IndexedItemSearchProvider design notes
Requirements
- Should be file based, not requiring any additional backends
- Should be performant enough to search datasets with as many as 500000 features
- Must be able to search numeric, text or enum properties
In the remaining section we describe the structure of the index.
indexRoot.json
indexRoot
captures the overall structure of the index. It has the following fields:
idProperty
- Required
- Name of the feature property that is used as ID for indexing. This is also sometimes used by the catalog item to uniquely identify & highlight the selected feature.
resultsDataUrl: string
- Required
- URL of the CSV results data file mapping a feature by its ID to result data associated with the feature.
indexes: Record<string, Index>
- Required
- An object whose keys are the property names and values are the corresponding Index definition.
Results data file
A CSV file mapping an indexed feature to result data using its ID.
eg:
"building_id","latitude","longitude","height","street_address"

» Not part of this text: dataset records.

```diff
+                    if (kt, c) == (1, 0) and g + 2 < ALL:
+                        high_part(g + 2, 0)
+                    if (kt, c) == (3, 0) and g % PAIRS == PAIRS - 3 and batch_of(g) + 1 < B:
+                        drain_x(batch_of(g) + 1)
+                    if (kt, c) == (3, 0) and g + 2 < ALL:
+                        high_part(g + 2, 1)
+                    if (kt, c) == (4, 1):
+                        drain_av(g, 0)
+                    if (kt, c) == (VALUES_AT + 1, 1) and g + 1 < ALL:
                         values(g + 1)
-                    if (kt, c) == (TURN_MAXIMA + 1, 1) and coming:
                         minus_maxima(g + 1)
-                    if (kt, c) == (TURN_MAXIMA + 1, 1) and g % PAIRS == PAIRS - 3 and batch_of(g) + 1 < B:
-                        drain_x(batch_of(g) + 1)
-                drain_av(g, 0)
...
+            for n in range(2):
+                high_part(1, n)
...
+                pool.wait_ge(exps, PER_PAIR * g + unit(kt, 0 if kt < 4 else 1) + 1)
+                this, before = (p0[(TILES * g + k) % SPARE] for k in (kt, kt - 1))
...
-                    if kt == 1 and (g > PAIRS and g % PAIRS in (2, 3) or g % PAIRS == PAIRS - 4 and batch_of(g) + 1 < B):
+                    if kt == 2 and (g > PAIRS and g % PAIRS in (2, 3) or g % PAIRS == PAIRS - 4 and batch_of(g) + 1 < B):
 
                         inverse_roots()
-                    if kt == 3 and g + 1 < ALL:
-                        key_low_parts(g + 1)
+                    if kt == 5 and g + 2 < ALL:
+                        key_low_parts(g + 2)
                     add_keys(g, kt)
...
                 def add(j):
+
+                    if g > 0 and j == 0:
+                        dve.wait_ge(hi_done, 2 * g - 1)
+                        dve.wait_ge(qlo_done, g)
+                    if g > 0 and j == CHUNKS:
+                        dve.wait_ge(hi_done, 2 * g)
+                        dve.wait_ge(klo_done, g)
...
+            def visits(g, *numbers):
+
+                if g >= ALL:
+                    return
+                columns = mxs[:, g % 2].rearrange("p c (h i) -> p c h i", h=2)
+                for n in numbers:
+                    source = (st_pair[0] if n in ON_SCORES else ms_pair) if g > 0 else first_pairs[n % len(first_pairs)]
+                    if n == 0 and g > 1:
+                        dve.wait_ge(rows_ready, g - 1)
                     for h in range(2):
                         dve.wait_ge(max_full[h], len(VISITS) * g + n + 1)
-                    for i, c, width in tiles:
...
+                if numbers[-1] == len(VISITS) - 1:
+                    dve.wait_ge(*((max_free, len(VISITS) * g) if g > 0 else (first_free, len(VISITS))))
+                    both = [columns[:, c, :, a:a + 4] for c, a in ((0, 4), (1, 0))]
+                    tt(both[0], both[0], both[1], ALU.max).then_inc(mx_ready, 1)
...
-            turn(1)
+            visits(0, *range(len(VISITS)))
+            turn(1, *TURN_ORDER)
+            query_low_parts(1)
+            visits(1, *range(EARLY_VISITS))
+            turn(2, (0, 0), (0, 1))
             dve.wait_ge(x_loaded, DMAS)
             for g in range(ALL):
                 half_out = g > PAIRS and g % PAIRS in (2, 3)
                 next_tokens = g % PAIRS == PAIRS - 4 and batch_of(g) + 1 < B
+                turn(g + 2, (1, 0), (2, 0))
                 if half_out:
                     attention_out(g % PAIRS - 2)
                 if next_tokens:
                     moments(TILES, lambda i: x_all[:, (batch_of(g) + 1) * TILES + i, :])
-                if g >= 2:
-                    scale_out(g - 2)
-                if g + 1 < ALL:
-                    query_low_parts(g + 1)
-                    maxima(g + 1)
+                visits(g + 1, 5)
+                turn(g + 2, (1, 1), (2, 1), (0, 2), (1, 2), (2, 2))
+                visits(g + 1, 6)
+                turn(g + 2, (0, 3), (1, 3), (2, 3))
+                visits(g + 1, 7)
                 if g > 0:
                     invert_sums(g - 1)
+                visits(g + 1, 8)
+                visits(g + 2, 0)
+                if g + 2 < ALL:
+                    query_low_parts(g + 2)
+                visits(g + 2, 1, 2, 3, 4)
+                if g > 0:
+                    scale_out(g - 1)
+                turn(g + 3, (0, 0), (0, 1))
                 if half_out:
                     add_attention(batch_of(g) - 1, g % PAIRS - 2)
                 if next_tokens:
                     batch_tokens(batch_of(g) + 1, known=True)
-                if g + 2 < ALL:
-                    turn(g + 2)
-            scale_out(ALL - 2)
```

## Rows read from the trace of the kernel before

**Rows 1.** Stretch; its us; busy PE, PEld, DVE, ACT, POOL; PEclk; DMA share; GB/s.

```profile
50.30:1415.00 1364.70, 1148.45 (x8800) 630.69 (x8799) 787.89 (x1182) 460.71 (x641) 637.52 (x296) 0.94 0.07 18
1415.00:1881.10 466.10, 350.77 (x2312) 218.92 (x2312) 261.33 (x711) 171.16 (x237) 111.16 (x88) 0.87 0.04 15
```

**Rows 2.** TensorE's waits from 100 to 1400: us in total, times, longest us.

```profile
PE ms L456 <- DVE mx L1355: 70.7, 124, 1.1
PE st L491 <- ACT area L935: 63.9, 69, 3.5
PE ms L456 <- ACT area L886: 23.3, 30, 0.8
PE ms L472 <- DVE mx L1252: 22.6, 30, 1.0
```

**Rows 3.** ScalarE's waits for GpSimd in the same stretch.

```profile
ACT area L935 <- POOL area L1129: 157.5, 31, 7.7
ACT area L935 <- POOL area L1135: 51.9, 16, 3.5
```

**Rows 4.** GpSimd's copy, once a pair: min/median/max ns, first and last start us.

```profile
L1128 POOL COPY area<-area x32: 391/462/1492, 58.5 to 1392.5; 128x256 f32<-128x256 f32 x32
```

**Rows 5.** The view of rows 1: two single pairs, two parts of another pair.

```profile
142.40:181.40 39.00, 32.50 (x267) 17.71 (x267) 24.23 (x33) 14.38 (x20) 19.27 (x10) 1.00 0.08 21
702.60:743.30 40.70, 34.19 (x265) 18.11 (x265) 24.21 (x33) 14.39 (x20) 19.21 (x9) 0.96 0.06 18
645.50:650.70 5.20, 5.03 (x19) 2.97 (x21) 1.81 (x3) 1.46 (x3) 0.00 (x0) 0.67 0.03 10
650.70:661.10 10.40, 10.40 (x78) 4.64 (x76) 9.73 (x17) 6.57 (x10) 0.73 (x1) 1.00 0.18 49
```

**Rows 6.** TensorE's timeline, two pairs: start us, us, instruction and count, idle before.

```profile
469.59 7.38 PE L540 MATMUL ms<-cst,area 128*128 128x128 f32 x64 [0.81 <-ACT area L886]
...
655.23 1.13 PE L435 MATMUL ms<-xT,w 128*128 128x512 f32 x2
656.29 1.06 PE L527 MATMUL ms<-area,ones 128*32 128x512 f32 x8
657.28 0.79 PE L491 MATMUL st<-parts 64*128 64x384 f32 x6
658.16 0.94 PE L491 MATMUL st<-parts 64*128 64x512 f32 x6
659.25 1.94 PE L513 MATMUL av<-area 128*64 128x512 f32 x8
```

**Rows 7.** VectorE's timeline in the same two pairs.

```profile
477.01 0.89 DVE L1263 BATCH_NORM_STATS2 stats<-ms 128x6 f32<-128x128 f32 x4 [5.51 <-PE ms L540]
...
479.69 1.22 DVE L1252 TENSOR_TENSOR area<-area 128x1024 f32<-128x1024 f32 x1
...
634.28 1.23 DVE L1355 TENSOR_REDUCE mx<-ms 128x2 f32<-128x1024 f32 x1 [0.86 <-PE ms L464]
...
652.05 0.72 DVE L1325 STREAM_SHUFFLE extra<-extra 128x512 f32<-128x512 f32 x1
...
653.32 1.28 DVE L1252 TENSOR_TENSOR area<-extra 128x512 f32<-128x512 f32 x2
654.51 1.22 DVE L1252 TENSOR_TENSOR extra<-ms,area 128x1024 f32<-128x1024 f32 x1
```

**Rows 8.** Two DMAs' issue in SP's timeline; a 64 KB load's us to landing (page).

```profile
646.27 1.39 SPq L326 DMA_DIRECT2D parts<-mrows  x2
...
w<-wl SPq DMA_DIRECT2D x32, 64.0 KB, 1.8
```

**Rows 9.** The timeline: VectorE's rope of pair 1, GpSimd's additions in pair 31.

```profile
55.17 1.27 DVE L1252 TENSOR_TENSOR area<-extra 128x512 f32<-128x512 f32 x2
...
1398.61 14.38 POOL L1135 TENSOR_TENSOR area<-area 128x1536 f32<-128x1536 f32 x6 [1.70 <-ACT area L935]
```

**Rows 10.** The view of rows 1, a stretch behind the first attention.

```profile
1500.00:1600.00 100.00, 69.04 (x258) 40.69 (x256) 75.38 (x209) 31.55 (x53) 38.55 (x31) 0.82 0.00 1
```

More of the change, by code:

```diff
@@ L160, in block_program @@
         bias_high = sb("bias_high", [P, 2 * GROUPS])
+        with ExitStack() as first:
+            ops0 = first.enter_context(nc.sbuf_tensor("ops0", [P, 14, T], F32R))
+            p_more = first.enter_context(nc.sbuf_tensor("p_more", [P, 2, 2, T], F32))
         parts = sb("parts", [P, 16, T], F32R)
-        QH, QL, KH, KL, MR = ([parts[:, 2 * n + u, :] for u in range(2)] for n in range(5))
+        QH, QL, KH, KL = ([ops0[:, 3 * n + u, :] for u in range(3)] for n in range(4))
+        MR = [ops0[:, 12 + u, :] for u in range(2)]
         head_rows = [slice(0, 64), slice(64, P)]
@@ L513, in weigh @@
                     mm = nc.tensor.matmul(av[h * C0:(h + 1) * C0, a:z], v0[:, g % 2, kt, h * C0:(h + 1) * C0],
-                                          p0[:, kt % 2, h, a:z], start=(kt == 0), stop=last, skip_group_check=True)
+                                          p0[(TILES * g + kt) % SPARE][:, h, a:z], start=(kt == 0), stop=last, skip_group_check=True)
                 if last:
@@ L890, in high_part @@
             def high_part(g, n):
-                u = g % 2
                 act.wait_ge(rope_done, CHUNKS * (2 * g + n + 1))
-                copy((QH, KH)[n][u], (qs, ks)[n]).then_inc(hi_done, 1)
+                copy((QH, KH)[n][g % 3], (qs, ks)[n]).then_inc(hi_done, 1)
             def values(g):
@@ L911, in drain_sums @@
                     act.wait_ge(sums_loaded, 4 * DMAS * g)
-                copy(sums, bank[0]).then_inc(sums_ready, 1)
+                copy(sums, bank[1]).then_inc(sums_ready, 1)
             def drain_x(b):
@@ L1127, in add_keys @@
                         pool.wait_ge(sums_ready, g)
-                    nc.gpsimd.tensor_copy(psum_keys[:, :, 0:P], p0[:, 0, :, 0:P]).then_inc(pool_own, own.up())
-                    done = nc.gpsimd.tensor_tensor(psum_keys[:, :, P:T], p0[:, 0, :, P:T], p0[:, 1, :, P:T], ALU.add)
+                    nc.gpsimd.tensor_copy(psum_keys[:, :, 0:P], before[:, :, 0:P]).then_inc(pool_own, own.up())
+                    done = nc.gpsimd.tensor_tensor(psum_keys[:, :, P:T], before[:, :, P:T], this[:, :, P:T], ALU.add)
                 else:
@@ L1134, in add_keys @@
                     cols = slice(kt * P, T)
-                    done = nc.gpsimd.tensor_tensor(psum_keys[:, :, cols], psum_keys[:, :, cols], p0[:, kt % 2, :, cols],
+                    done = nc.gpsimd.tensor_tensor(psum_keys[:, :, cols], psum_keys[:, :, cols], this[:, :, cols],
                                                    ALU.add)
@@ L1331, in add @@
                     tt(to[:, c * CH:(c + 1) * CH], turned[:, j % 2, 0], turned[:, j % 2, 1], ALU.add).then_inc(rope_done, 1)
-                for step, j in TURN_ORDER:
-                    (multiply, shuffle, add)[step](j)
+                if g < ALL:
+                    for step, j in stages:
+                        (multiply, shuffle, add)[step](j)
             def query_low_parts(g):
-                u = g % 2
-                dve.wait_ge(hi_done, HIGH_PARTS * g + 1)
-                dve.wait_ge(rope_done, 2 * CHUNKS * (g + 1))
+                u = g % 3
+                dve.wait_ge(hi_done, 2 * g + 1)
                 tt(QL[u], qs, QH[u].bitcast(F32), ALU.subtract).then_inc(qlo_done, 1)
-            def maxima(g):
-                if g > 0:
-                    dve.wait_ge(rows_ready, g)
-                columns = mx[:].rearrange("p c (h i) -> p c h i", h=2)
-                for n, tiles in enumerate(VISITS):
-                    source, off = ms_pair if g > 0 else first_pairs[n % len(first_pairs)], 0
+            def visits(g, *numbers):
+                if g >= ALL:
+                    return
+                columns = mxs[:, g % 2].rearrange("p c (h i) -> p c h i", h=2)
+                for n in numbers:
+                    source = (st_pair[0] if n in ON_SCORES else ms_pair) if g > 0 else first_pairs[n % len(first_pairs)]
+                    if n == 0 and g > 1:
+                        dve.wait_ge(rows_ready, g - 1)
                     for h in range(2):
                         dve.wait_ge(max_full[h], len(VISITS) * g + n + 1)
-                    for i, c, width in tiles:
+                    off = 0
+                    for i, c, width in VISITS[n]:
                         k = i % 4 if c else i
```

"abc1","45.0","100.0","120","abc def"
It should contain a header for each column. It should also have a column for the idProperty
specified in the indexRoot.json
file. Terria also recongnizes a few special columns which it uses to construct a target to zoom to when the user selects the result.
latitude
- Required
- The latitude of the feature
longitude
- Required
- The longitude of the feature
height
- Optional
- The height of the feature
radius
- Optional
- The radius of the bounding sphere containing the feature
A zoom target is constructed using the latitude
, longitude
and height
or the radius
whichever is known. height
is the height of the feature and radius
is a radius of the bounding sphere to zoom to.
Index types
Terria implements the following index types:
Numeric Index
Numeric index is used for searching numeric properties. It can be used for searching features with numeric values within a range, for eg: Buildings with height between 100m and 180m. Numeric index is represented as an array of [id, value] pairs sorted by value. This makes it easy to perform a binary search on the index.
Definition
type: "numeric"
- Required
range: {min: number, max: number}
- Required
- The range of values in the index.
url: string
- Required
- URL of the numeric index file
eg:
{
type: "numeric",
range: {min: 7.58, max: 92901.63},
url: "1.csv"
}
Numeric index file
A numeric index file is a CSV file sorted by its value. The file must have two named columns dataRowId
and value
. The dataRowId
is the index of the corresponding feature in the results data file.
"dataRowId","value"
"332600","7.58"
...
"63462","92901.63"
Enum Index
Enum index is useful for searching fixed list of strings, eg: Roof material property can have a fixed set of values like Tile, Metal, Fiberglass, Concrete, Plastic etc. An enum index contains a sub-index for each of its value. The sub-index is simply a list of feature IDs that have that value.
Definition
type: "enum"
- Required
values: Record<string, EnumValue>
- Required
- An object whose keys are the enum string and value defines the enum value index.
eg:
"ROOF_MATERIAL": {
"type": "enum",
"values": {
"Unclassified": { "count": 273889, "url": "3-0.csv" },
"Tile": { "count": 130063, "url": "3-1.csv" },
"Metal": { "count": 113671, "url": "3-2.csv" },
"Fiberglass/Plastic": { "count": 5653, "url": "3-3.csv" },
"Flat Concrete": { "count": 2476, "url": "3-4.csv" },
"": { "count": 20454, "url": "3-5.csv" }
}
}
Enum value index
Defines the index for a single enum member.
Definition
count: number
- Required
- Number of features that have this enum value.
url: string
- Required
- URL of the enum value index file.
Enum value index file
The enum value index file is a CSV file with a single column named dataRowId
which is the index of the corresponding feature in the results data file.
eg:
"dataRowId"
"1"
"2"
...
"546205"
Text Index
Text index is used for searching arbitrary text properties, for eg: street address. We use Minisearch for generating and searching text index.
Definition
type: "text"
- Required
url: string
- Required
- URL of the text index file.
eg:
{ "type": "text", "url": "2.json" }
Text index file
Text index file is a JSON file with the following structure:
index: MiniSearch
- Required
- The searialized Minisearch index instance
options: MiniSearchOptions
- Required
- The options used to create the MiniSearch instance.
Why CSV and not JSON?
In our testing we found that parsing CSV in javascript is significantly faster than parsing JSON (a difference of 2-3secs). So we decided to use CSV for representing numeric & enum indexes. Text index is persisted as a JSON searialization of the Minisearch instance.